TASK DIRECTIONS
Using the records below, write out the line with "10. Could a" and each line after it through the final one, exactly, and only those.

DATASET RECORDS

- - - - -

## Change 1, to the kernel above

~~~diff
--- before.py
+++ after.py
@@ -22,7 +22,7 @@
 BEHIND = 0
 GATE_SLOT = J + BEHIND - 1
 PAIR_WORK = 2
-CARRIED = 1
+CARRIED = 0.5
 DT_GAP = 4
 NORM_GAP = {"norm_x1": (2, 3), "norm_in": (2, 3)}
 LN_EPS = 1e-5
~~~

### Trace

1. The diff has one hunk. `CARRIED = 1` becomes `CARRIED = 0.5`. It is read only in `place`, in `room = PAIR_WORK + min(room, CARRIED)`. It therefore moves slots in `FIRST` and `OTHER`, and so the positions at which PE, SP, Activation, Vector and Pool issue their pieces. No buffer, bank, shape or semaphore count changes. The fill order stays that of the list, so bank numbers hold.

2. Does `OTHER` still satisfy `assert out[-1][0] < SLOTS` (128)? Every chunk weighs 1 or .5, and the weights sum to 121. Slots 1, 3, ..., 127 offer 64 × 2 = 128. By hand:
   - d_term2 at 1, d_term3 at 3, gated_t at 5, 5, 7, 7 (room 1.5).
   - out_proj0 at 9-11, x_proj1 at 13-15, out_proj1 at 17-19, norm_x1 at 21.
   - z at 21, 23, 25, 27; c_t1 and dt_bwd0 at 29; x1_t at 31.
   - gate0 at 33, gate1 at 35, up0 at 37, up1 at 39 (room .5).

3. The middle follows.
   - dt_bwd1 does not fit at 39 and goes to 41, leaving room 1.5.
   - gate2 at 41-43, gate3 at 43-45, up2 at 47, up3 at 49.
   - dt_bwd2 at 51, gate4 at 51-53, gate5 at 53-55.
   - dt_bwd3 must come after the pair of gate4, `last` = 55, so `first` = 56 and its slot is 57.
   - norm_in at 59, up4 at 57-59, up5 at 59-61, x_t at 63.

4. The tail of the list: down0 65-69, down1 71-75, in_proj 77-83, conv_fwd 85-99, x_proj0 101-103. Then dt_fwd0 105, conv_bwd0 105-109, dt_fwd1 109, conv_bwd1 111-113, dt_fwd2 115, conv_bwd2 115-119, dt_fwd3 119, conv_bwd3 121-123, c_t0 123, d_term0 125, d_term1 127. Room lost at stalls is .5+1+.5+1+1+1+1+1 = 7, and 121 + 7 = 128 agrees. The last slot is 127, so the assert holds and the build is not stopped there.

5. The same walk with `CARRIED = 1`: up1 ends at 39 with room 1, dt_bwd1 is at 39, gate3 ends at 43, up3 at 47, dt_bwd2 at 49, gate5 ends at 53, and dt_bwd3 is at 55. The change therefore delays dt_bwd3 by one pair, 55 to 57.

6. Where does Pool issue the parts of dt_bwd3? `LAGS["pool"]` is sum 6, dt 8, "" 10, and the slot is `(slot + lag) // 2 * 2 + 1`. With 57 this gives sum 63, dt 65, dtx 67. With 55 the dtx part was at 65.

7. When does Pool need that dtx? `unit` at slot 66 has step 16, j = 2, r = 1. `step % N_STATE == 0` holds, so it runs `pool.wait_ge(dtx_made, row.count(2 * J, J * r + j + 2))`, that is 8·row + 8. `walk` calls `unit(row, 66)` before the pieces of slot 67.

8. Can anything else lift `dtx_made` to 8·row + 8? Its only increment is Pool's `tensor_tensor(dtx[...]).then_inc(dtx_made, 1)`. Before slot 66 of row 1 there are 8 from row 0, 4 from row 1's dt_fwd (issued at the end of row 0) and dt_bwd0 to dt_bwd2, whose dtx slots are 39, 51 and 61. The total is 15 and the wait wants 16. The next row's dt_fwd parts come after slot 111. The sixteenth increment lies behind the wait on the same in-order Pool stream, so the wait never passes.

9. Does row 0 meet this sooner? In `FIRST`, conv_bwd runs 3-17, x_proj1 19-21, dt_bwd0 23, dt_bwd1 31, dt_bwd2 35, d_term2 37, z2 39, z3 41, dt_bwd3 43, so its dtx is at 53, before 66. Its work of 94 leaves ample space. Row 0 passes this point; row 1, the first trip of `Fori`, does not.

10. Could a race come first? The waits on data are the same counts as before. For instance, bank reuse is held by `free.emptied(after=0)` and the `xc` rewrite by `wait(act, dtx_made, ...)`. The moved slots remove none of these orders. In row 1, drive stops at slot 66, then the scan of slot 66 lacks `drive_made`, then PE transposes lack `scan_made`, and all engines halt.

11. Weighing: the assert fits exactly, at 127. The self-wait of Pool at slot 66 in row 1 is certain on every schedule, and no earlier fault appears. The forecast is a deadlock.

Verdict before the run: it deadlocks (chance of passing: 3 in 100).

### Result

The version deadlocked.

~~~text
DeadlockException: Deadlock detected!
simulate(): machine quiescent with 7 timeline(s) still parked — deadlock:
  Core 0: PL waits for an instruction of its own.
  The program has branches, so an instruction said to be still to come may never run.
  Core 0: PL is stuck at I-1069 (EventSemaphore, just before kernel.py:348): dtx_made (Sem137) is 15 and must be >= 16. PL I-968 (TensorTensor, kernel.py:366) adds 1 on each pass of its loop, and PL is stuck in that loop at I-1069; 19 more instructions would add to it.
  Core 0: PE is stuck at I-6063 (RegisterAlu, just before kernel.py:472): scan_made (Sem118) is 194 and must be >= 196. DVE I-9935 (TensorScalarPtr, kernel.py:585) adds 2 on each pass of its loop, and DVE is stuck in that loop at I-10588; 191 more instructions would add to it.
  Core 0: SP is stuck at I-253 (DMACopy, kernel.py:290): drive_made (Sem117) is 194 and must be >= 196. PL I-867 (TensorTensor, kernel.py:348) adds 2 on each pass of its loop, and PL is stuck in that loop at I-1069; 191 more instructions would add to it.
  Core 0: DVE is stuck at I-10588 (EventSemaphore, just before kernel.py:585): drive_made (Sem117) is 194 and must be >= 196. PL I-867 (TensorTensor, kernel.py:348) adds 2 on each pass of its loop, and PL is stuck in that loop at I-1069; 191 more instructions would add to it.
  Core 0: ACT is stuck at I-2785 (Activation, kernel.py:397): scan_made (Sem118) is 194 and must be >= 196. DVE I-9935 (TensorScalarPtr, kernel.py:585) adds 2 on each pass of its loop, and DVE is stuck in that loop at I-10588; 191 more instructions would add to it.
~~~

- - - - -

EXERCISE SOLUTION
10. Could a race come first? The waits on data are the same counts as before. For instance, bank reuse is held by `free.emptied(after=0)` and the `xc` rewrite by `wait(act, dtx_made, ...)`. The moved slots remove none of these orders. In row 1, drive stops at slot 66, then the scan of slot 66 lacks `drive_made`, then PE transposes lack `scan_made`, and all engines halt.

11. Weighing: the assert fits exactly, at 127. The self-wait of Pool at slot 66 in row 1 is certain on every schedule, and no earlier fault appears. The forecast is a deadlock.

Verdict before the run: it deadlocks (chance of passing: 3 in 100).

### Result

The version deadlocked.

~~~text
DeadlockException: Deadlock detected!
simulate(): machine quiescent with 7 timeline(s) still parked — deadlock:
  Core 0: PL waits for an instruction of its own.
  The program has branches, so an instruction said to be still to come may never run.
  Core 0: PL is stuck at I-1069 (EventSemaphore, just before kernel.py:348): dtx_made (Sem137) is 15 and must be >= 16. PL I-968 (TensorTensor, kernel.py:366) adds 1 on each pass of its loop, and PL is stuck in that loop at I-1069; 19 more instructions would add to it.
  Core 0: PE is stuck at I-6063 (RegisterAlu, just before kernel.py:472): scan_made (Sem118) is 194 and must be >= 196. DVE I-9935 (TensorScalarPtr, kernel.py:585) adds 2 on each pass of its loop, and DVE is stuck in that loop at I-10588; 191 more instructions would add to it.
  Core 0: SP is stuck at I-253 (DMACopy, kernel.py:290): drive_made (Sem117) is 194 and must be >= 196. PL I-867 (TensorTensor, kernel.py:348) adds 2 on each pass of its loop, and PL is stuck in that loop at I-1069; 191 more instructions would add to it.
  Core 0: DVE is stuck at I-10588 (EventSemaphore, just before kernel.py:585): drive_made (Sem117) is 194 and must be >= 196. PL I-867 (TensorTensor, kernel.py:348) adds 2 on each pass of its loop, and PL is stuck in that loop at I-1069; 191 more instructions would add to it.
  Core 0: ACT is stuck at I-2785 (Activation, kernel.py:397): scan_made (Sem118) is 194 and must be >= 196. DVE I-9935 (TensorScalarPtr, kernel.py:585) adds 2 on each pass of its loop, and DVE is stuck in that loop at I-10588; 191 more instructions would add to it.
~~~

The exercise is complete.